Помпилио кивнул, но промолчал, дав понять, что фраза не закончена. Впрочем, дар Петер знал правила и сразу повернулся к рыжей:
– Адира, мне очень неловко за наш диалог.
– Вы устроили замечательный праздник, мессер, здесь шумно, и я почти ничего не расслышала, – лёгким тоном ответила Кира.
– Благодарю.
Окуричи вновь посмотрел на Помпилио.
Они оба посмотрели: и дар Петер, и Кира. А если быть до конца точным, то сейчас на дер Даген Тура смотрели все свидетели инцидента: затаившие дыхание дамы и протрезвевшие мужчины. Все понимали, что Помпилио определяет судьбу не только потерявшего над собой контроль дара, но, возможно, всей планеты: положение позволяло дер Даген Туру как вызвать Окуричи на дуэль, так и устроить на Пелеранию полноценное вторжение – ничего личного, просто напомнить зарвавшимся провинциалам, что старая добрая Линга способна раздавать не только щедрые кредиты, но и полновесные пинки.
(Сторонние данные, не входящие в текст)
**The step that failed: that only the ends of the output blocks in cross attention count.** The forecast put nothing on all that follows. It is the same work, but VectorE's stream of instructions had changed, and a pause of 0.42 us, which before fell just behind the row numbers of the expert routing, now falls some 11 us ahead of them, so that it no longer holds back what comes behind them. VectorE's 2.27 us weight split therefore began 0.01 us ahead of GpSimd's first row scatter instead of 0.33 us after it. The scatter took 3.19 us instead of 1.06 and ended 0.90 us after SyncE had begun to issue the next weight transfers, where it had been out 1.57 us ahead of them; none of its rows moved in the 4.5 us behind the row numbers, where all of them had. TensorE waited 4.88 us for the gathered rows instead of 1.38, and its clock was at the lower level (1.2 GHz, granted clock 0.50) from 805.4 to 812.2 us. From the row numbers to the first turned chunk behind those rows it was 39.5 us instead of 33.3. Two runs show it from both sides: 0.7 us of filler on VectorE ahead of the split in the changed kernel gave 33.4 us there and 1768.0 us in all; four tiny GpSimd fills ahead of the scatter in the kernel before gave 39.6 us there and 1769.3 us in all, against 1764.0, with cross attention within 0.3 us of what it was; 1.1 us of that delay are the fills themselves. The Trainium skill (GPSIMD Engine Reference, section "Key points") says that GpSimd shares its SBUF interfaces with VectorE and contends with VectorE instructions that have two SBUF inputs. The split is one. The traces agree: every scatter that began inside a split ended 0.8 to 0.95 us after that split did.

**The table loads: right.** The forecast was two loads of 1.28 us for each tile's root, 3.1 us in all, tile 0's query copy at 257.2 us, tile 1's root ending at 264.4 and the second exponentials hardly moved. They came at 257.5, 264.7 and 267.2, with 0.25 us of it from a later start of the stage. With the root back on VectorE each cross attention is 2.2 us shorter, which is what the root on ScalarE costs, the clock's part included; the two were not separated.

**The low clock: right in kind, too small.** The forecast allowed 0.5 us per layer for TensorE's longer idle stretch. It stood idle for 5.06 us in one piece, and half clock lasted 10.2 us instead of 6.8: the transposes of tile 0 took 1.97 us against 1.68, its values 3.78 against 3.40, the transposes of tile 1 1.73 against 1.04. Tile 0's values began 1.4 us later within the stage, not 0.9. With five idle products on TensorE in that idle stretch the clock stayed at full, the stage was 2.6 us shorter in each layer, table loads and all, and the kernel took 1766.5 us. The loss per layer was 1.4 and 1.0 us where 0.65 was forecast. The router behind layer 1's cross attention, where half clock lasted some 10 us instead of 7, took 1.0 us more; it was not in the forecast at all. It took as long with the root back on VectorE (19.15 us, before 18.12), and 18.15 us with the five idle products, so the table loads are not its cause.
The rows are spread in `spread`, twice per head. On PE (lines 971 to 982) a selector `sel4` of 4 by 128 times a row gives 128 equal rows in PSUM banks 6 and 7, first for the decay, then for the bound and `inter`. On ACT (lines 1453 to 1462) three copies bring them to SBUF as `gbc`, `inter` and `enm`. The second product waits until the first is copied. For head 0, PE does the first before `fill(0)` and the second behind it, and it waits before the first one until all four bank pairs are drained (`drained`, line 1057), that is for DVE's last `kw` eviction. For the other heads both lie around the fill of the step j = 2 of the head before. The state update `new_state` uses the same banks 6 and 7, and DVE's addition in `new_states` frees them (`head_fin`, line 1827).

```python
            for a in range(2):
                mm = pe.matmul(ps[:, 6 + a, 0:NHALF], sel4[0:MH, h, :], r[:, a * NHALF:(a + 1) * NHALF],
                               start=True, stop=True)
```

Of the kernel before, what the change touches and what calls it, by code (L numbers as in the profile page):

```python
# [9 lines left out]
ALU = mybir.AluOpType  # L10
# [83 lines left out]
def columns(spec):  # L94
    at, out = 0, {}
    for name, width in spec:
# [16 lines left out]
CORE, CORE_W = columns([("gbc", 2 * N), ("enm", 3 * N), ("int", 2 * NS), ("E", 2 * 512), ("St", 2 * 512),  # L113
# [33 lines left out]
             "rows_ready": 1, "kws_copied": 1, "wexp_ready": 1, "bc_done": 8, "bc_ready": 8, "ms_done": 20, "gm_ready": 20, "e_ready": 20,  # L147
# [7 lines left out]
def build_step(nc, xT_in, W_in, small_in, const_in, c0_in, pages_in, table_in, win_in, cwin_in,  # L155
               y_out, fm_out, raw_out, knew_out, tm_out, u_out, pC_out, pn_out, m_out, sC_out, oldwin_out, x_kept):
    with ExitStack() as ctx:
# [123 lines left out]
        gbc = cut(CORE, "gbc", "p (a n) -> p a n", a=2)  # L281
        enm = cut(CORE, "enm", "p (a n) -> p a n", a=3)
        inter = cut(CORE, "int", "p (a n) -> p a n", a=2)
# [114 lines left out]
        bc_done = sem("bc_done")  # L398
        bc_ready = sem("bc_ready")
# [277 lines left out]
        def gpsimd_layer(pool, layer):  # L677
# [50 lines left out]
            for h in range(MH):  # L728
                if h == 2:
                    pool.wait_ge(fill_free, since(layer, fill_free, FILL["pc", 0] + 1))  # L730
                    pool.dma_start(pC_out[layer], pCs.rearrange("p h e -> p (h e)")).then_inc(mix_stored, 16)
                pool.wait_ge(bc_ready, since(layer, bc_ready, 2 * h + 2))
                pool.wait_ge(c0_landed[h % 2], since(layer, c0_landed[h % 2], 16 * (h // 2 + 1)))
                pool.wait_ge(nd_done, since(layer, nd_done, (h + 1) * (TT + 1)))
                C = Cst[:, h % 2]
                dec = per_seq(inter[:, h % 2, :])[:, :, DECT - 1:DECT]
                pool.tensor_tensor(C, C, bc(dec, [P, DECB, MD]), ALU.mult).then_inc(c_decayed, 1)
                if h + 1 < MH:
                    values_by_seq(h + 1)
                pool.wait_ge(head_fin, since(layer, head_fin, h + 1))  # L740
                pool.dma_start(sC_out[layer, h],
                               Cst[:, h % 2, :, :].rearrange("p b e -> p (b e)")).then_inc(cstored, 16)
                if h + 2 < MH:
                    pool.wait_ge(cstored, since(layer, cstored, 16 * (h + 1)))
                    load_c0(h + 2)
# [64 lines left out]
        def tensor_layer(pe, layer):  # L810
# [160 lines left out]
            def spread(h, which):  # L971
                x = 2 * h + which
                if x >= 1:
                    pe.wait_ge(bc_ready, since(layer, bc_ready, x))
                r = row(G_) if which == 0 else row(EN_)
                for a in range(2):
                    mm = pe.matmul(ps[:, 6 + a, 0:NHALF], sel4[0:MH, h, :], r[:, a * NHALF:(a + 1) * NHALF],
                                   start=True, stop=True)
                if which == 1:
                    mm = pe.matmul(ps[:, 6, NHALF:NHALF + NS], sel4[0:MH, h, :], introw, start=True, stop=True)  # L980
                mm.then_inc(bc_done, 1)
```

Но, к счастью, Помпилио выбрал миролюбивый вариант:
– Полагаю, настало время поднять кубок за настоящее адигенское взаимопонимание, основанное на старых, веками проверенных законах, – провозгласил дер Даген Тур, глядя на Окуричи в упор. – Все мы допускаем ошибки – без них жизнь невозможна. И все мы это знаем.
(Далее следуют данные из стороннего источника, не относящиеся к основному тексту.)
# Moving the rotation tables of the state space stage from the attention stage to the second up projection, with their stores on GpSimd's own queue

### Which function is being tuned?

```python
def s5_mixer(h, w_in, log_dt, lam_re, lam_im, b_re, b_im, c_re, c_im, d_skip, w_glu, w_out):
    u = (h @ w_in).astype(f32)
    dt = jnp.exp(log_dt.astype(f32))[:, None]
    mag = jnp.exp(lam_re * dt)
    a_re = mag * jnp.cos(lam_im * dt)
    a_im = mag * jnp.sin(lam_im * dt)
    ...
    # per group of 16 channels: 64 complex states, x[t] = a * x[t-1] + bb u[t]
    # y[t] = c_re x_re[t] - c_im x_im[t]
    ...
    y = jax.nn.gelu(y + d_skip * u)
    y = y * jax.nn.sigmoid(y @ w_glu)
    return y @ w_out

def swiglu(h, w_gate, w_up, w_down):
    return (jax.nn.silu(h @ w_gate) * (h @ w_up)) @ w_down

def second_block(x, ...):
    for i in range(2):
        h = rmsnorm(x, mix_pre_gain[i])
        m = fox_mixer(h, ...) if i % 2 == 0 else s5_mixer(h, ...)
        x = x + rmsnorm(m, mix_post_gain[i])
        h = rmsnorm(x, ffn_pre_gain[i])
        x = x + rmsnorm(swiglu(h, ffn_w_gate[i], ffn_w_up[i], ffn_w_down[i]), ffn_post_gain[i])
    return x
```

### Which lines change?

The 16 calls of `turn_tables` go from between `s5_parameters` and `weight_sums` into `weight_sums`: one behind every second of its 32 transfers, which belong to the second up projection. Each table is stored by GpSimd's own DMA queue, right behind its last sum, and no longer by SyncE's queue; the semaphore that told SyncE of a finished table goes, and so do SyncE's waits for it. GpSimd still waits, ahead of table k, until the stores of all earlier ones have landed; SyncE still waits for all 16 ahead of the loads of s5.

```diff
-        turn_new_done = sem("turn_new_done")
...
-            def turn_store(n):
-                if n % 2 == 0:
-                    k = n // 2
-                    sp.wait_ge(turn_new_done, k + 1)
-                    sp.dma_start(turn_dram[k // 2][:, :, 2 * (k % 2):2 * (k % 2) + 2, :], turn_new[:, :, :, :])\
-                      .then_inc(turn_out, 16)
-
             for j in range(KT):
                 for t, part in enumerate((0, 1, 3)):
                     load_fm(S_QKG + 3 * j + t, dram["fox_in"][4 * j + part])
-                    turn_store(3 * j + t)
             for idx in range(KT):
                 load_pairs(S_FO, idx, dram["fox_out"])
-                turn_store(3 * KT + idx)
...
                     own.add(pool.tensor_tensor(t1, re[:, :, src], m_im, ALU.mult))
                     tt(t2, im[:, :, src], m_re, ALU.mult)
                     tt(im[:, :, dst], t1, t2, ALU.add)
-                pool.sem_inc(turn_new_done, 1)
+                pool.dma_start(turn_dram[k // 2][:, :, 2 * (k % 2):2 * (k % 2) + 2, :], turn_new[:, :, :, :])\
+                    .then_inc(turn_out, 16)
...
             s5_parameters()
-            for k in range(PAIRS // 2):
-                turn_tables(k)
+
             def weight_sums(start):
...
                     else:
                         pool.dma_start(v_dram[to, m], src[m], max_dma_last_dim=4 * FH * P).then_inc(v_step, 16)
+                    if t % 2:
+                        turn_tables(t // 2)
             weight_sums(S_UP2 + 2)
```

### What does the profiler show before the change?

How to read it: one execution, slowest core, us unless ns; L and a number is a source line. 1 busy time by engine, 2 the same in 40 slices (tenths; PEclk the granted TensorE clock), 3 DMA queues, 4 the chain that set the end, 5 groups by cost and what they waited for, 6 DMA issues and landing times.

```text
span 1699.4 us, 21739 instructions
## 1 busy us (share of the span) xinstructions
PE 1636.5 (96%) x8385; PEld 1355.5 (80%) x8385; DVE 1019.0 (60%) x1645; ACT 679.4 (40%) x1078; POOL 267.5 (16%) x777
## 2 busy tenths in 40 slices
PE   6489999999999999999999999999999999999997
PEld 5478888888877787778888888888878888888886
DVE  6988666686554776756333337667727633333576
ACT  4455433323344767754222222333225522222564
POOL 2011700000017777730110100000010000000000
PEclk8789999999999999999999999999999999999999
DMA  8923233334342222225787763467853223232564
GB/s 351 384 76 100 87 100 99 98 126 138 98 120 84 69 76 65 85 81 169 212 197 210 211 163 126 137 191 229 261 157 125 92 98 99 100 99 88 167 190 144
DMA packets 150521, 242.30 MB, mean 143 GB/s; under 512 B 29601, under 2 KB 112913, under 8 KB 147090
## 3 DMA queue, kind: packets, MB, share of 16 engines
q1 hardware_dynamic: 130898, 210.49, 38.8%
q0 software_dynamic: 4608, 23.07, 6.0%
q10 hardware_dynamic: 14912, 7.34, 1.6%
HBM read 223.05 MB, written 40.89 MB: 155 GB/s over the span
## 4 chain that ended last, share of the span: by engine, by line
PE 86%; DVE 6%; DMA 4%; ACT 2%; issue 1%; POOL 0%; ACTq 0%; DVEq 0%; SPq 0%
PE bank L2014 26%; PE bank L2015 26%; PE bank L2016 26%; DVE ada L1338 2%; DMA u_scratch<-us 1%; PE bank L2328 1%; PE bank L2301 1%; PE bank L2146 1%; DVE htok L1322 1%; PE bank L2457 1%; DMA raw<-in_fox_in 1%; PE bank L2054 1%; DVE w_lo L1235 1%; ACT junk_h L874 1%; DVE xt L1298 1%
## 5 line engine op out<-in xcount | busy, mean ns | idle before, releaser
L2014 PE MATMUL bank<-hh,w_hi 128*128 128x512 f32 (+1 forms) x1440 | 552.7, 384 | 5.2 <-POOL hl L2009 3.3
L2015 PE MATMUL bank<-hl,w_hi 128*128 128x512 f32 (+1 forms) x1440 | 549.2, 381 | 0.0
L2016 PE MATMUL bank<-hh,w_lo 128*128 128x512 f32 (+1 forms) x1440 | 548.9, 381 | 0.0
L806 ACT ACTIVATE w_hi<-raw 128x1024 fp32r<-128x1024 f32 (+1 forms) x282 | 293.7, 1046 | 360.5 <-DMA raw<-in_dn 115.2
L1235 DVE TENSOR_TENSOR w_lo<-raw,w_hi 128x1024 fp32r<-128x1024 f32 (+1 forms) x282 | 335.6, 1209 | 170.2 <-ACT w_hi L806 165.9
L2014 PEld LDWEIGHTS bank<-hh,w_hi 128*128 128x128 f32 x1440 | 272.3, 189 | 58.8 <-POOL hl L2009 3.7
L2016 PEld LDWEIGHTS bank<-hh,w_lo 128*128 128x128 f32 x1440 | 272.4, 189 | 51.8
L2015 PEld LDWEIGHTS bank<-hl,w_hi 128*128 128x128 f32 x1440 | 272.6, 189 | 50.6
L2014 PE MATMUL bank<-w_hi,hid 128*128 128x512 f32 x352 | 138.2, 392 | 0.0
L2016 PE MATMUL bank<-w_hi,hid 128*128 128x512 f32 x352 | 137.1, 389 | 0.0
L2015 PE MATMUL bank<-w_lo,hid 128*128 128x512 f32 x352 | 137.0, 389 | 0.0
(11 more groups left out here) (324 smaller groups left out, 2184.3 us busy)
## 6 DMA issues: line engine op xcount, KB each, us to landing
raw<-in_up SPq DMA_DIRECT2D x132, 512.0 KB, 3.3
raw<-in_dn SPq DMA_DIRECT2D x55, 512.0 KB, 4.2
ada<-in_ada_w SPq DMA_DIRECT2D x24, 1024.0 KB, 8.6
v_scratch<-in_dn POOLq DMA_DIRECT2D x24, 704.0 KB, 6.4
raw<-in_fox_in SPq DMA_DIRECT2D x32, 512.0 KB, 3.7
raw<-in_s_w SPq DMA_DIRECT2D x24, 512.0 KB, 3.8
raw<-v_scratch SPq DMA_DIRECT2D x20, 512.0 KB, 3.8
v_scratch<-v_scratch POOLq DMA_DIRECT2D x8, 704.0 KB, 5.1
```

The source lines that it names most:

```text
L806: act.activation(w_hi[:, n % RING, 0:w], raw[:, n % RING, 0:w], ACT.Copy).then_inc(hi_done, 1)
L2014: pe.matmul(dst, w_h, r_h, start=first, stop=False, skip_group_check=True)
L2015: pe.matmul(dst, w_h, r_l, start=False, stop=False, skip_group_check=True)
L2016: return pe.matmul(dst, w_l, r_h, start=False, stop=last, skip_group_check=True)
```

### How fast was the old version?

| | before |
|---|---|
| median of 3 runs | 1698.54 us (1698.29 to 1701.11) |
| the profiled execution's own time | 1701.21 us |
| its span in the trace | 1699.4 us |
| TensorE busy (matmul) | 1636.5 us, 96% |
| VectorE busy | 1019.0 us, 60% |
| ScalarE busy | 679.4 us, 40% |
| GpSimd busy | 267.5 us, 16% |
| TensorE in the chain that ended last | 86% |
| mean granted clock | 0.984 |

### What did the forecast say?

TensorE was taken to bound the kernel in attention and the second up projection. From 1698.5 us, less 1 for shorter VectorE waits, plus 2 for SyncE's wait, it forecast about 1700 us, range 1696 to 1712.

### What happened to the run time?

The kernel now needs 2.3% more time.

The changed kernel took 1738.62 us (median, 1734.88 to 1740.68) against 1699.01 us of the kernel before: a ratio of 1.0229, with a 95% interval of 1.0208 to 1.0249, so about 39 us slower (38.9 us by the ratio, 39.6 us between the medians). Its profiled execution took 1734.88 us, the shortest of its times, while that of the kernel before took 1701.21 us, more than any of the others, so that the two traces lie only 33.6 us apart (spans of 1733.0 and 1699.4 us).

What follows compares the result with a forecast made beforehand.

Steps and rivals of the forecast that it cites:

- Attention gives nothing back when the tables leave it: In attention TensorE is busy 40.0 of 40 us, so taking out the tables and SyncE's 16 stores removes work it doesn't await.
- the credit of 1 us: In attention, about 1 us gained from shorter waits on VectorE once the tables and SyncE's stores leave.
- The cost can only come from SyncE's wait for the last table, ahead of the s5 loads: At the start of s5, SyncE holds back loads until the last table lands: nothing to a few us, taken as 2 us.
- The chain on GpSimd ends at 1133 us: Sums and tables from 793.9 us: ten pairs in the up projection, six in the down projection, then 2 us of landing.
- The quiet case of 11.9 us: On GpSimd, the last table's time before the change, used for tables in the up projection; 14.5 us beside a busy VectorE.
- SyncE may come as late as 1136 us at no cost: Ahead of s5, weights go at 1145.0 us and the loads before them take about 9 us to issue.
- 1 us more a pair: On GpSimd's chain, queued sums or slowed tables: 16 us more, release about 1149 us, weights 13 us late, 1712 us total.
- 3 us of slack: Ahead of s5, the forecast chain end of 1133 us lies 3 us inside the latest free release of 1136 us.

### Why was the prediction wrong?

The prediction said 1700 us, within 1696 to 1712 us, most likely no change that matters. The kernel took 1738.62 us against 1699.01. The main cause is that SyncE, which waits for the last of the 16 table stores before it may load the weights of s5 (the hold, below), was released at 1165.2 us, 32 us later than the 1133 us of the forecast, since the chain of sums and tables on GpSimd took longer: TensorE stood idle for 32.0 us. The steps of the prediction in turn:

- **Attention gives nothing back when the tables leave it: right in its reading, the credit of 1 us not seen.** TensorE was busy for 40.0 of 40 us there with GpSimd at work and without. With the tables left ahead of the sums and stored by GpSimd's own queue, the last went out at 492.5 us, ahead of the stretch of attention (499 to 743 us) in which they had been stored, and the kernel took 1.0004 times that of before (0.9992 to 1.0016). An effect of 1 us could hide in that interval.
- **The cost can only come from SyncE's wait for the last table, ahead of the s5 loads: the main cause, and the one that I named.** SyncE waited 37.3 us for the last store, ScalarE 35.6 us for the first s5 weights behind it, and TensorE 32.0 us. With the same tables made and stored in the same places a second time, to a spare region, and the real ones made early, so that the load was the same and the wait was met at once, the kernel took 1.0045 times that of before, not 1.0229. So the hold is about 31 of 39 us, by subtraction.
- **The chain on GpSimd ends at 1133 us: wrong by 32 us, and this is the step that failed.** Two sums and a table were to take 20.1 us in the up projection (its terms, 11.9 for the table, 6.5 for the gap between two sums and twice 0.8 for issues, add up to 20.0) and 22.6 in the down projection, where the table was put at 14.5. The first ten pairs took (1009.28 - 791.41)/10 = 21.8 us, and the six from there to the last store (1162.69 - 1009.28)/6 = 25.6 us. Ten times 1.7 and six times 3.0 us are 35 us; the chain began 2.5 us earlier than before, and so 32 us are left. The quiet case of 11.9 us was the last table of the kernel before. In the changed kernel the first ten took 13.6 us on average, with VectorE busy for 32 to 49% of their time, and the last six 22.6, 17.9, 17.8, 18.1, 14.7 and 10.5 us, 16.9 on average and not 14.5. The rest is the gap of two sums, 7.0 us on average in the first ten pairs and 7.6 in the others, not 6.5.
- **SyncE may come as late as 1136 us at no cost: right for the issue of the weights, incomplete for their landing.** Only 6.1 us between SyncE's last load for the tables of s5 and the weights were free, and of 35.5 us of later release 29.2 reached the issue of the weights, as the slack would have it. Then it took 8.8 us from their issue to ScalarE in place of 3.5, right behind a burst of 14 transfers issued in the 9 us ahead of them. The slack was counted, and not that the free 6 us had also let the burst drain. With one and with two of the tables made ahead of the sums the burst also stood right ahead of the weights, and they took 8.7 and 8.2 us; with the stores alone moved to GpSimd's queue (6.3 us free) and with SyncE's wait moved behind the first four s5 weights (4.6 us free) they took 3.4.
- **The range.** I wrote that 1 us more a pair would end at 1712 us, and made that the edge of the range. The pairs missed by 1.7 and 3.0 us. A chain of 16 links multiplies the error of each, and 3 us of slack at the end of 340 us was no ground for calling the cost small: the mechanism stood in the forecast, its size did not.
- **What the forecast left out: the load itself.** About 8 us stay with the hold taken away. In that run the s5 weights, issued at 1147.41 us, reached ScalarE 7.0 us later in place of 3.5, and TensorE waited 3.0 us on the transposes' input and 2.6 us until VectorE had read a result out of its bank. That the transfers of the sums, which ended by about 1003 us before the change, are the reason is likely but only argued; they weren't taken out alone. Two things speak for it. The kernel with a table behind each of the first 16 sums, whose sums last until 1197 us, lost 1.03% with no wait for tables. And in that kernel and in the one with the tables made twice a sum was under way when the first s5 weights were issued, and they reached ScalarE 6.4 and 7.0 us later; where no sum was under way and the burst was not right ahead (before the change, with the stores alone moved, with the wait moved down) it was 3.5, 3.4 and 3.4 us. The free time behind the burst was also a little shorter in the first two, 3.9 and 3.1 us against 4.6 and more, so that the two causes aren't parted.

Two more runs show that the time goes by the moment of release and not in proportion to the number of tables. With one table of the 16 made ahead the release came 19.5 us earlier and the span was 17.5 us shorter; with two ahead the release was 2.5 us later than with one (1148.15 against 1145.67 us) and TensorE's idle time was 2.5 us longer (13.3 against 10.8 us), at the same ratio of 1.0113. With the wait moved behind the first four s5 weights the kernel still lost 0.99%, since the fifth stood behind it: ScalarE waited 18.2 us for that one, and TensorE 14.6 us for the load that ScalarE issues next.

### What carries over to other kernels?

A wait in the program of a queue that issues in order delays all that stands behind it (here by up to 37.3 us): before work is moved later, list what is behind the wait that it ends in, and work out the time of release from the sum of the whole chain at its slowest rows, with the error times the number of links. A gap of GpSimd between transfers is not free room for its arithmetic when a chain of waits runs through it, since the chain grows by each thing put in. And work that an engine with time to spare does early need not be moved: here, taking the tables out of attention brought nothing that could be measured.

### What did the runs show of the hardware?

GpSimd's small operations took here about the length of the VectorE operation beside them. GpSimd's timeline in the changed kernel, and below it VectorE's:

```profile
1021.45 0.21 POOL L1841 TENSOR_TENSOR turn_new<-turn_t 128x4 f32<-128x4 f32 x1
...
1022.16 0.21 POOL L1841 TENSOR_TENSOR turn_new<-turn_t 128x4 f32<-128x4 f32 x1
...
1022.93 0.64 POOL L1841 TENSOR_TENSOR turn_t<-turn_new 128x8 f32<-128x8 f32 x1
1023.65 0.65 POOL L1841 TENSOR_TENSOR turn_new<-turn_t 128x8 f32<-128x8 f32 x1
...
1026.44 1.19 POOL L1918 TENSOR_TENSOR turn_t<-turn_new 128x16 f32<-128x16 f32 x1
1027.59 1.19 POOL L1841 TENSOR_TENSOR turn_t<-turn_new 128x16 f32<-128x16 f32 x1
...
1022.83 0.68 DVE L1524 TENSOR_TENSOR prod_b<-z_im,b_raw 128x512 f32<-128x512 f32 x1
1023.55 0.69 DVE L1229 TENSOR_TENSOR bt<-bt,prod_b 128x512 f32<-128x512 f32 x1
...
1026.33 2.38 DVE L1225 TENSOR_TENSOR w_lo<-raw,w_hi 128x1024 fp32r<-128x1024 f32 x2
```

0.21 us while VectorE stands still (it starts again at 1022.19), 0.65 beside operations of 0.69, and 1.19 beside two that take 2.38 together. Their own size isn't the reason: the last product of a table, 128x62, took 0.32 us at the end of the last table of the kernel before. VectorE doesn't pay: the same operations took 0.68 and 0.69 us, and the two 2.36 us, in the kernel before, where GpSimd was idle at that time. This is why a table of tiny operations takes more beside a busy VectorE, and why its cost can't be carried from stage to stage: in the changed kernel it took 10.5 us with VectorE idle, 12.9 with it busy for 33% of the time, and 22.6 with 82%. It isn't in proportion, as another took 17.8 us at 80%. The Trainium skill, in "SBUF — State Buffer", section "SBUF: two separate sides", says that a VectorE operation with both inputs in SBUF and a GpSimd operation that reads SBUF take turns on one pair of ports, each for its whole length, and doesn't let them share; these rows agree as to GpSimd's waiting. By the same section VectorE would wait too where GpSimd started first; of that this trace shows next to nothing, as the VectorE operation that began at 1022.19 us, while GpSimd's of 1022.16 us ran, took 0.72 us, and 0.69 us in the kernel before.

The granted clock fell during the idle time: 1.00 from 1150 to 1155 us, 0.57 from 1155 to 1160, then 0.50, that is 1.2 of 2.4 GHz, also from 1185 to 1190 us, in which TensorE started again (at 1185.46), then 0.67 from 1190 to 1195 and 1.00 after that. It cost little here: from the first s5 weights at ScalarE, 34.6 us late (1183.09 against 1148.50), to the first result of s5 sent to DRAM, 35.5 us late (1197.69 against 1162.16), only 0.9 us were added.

Петер широко улыбнулся и протянул Помпилио руку. Которую тот крепко пожал.
Инцидент был исчерпан, и застолье вернулось в прежнее, беззаботное русло: гости вели светские разговоры, шутили, смеялись, изо всех сил делали вид, что ничего не произошло, а если что и случилось, то конфликт уж улажен, все довольны, а Кира… Кира чувствовала себя двойственно. С одной стороны, она понимала, что Помпилио повёл себя правильно: затевать серьёзную ссору с дарами Пелерании не имело смысла, это неприятное обстоятельство могло задержать Экспедицию или поставить крест на участии в ней «Пытливого амуша». С другой… с другой стороны, Кира неожиданно для самой себя ощутила себя настоящей адигеной – гордой, полной достоинства, не столько внешнего, сколько внутреннего, и ей захотелось – на мгновение, не больше, ведь она росла в республиканском мире, – ей захотелось крови обидчика.
Как это принято по старому закону.
Как должно быть.
На мгновение ей стало горько, однако было нечто, благодаря чему рыжей удалось справиться с жаждой крови: она увидела, как вытянулись лица даров во время короткой речи мужа. Двух даров: Петер продолжал улыбаться, а Николай и Александр побледнели. Но тут же взяли себя в руки и повесили на физиономии искусные маски беззаботного веселья. Их эмоцию уловила только рыжая, а заметил это лишь Александр, и чуть позже, минут через тридцать, когда короткая «размолвка» окончательно стёрлась из ощущений, дар Шиде пригласил Киру на танец, и едва слышно прошептал:
– Может показаться, что ваш супруг проявил удивительную выдержку и политическую мудрость. Может показаться, что ваш супруг разменял вашу честь на государственные интересы…
– С чего вы взяли, что мне это интересно? – осведомилась Кира, глядя дару Александру в глаза. И зная, что он не сумеет прочитать в её взгляде ничего лишнего.
– Я видел ваше лицо, – объяснил Шиде.
– А я видела ваше – в тот момент, когда Помпилио пожал дару Петеру руку.
– И выражение моего лица должно было подсказать вам, что обижаться на супруга не следует, – мягко ответил дар Александр. – Помпилио обошёлся с Петером очень жестоко.
– Я не понимаю… – Слова и тон, которыми они были произнесены, не оставляли сомнений в том, что месть состоялась, и Кира – на мгновение – почувствовала удовлетворение и поздравила себя с тем, что стала полноценной адигеной. – Как поступил мой супруг?
– Он объяснит.
– Тогда к чему наш разговор?
– К тому, что я, в отличие от Петера, хочу быть другом вашему супругу. И прошу передать ему, что мы с Николаем всё поняли. – Шиде выдержал паузу. – Ваш супруг поймёт.
– Что именно?
– То, что я сейчас вам сказал.
Музыка закончилась. Дар Александр отстранился, церемонно поцеловал Кире руку, проводил её к столу и поблагодарил Помпилио за удовольствие танцевать с его очаровательной супругой.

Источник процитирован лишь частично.